> [Entries shown]
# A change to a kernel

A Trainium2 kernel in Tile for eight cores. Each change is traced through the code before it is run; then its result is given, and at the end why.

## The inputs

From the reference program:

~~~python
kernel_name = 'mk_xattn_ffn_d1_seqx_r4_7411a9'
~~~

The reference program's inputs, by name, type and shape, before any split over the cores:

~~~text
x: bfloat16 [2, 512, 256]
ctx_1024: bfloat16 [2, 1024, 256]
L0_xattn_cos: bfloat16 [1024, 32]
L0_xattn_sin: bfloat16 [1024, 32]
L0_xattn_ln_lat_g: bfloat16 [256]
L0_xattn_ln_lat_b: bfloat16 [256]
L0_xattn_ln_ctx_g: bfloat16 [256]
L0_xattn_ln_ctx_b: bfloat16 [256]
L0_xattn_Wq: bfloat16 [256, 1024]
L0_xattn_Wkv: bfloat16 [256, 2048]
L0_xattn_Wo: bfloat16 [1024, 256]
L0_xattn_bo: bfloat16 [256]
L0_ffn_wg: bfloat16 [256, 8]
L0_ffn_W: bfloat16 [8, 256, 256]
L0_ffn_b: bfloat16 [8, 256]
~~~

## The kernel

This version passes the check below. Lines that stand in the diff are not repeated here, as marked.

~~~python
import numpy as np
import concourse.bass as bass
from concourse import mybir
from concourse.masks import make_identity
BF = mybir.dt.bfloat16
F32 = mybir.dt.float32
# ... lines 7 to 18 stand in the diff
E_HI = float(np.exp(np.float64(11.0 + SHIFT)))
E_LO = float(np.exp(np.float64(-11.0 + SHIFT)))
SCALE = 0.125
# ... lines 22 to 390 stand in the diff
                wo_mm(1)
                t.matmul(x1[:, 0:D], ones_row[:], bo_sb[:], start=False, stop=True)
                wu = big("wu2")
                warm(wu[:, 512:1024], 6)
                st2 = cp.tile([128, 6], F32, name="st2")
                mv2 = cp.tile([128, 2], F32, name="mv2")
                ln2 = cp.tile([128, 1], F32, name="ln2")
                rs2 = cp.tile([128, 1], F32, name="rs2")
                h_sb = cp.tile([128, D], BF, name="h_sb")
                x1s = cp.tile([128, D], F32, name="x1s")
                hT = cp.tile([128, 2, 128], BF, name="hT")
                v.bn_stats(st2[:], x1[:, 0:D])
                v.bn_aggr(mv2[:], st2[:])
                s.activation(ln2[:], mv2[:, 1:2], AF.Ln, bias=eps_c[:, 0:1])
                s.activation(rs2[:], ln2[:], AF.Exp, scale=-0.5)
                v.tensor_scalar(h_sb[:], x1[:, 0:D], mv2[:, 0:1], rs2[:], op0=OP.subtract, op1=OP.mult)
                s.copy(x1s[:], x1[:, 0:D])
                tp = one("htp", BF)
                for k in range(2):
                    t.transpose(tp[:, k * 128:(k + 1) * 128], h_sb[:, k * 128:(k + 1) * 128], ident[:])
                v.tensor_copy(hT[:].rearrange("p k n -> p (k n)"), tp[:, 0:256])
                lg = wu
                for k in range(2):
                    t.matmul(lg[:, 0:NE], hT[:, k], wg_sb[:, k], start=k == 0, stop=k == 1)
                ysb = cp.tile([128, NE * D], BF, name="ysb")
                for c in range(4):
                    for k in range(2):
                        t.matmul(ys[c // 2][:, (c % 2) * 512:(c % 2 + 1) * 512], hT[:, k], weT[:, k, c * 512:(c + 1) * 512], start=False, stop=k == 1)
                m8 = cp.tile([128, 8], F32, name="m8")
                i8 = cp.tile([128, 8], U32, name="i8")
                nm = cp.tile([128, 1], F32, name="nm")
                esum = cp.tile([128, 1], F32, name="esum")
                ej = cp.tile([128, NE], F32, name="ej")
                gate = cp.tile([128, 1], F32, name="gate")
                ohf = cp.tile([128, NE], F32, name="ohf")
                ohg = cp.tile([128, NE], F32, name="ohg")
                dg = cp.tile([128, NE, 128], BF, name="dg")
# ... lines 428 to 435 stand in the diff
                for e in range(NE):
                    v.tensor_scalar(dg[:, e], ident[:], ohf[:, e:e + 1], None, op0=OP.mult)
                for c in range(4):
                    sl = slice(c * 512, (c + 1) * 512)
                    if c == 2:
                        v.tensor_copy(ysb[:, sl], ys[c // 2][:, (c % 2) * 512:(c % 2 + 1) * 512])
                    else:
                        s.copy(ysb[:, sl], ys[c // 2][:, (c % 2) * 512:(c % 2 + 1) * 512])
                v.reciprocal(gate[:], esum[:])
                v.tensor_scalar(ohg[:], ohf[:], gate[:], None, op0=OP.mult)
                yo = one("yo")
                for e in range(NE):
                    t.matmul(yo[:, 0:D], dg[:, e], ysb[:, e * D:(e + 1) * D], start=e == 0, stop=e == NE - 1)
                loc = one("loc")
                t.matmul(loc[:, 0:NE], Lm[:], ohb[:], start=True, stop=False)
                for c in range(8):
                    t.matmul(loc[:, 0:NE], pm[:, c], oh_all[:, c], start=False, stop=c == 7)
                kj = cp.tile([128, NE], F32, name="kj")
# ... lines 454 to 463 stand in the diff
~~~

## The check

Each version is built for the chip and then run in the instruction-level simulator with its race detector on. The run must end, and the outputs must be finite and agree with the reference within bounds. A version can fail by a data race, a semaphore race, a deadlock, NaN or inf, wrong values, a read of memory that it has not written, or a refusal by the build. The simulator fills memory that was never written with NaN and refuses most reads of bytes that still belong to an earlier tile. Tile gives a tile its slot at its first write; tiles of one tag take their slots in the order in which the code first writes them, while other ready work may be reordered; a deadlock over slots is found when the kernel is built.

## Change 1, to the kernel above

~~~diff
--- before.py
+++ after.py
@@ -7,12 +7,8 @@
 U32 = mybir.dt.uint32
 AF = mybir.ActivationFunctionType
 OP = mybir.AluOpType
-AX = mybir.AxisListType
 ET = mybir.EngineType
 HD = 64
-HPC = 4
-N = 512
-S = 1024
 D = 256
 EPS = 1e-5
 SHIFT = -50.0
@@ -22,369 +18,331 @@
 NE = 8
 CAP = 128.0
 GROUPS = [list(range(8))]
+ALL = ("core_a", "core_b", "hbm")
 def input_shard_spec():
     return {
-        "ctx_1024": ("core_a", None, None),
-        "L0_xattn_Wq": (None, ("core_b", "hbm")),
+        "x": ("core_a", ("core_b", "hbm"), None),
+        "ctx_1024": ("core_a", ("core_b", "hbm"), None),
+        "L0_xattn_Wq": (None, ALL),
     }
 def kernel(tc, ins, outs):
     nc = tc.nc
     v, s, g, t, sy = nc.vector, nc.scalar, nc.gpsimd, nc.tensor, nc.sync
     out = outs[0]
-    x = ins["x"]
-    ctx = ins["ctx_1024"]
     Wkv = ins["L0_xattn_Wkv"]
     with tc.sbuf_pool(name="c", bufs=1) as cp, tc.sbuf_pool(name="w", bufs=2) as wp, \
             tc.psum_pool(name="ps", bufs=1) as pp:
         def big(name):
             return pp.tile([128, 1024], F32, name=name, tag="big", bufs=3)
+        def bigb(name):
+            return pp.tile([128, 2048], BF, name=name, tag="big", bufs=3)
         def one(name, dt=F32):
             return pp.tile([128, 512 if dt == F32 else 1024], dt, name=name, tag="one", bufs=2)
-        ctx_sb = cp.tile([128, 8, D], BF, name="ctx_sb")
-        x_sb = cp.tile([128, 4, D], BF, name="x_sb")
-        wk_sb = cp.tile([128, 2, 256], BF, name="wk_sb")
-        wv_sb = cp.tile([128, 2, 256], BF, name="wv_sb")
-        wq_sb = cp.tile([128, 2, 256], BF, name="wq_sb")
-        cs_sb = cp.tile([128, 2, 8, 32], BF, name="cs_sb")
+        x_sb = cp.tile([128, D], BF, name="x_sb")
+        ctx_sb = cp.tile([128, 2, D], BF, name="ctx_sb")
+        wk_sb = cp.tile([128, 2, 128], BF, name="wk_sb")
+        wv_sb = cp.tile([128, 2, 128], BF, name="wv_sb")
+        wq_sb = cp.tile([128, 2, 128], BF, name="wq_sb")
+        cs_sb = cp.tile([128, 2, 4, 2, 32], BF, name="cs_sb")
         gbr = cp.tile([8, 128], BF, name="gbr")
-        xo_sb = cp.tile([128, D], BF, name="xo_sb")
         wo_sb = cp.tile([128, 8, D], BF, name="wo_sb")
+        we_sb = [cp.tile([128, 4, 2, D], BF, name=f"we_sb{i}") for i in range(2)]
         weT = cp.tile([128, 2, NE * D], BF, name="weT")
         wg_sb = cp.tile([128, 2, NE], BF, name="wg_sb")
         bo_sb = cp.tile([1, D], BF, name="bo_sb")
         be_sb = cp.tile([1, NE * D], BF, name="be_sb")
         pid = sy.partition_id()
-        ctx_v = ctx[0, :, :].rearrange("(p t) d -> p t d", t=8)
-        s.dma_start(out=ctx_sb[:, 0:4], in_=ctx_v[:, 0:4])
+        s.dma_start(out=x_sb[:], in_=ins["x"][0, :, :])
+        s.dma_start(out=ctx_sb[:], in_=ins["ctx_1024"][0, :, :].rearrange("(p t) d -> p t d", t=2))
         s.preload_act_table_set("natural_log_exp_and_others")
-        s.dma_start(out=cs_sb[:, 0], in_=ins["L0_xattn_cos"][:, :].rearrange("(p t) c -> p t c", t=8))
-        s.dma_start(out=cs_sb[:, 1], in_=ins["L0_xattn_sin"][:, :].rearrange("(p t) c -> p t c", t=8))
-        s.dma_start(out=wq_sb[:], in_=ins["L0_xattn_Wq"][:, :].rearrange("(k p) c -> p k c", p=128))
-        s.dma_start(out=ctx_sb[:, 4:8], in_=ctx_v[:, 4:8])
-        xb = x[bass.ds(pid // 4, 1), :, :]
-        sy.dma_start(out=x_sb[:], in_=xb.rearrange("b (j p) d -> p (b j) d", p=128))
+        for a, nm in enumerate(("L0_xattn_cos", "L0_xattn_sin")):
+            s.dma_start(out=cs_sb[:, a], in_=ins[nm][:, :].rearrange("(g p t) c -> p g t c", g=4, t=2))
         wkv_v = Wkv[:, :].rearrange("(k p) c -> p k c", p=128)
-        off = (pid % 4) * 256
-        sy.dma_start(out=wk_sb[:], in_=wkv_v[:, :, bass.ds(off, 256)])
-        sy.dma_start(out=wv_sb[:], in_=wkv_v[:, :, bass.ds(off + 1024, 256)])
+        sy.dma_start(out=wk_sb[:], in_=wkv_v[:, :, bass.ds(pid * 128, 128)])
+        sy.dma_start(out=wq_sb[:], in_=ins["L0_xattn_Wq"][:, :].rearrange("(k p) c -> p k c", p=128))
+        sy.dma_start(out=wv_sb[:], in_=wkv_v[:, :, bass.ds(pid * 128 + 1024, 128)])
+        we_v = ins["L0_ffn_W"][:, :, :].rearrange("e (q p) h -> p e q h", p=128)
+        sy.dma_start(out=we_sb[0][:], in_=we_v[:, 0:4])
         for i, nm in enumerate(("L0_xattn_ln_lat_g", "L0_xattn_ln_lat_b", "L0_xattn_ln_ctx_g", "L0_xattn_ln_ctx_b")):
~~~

> [Problem to work on] Your answer should be the lines above, from the line containing "L0_xattn_ln_ctx_g: bfloat16 [256]" up to and including the line containing "F32 = mybir.dt.float32", reproduced exactly and with nothing else.

> [Answer area]
L0_xattn_ln_ctx_g: bfloat16 [256]
L0_xattn_ln_ctx_b: bfloat16 [256]
L0_xattn_Wq: bfloat16 [256, 1024]
L0_xattn_Wkv: bfloat16 [256, 2048]
L0_xattn_Wo: bfloat16 [1024, 256]
L0_xattn_bo: bfloat16 [256]
L0_ffn_wg: bfloat16 [256, 8]
L0_ffn_W: bfloat16 [8, 256, 256]
L0_ffn_b: bfloat16 [8, 256]
~~~

## The kernel

This version passes the check below. Lines that stand in the diff are not repeated here, as marked.

~~~python
import numpy as np
import concourse.bass as bass
from concourse import mybir
from concourse.masks import make_identity
BF = mybir.dt.bfloat16
F32 = mybir.dt.float32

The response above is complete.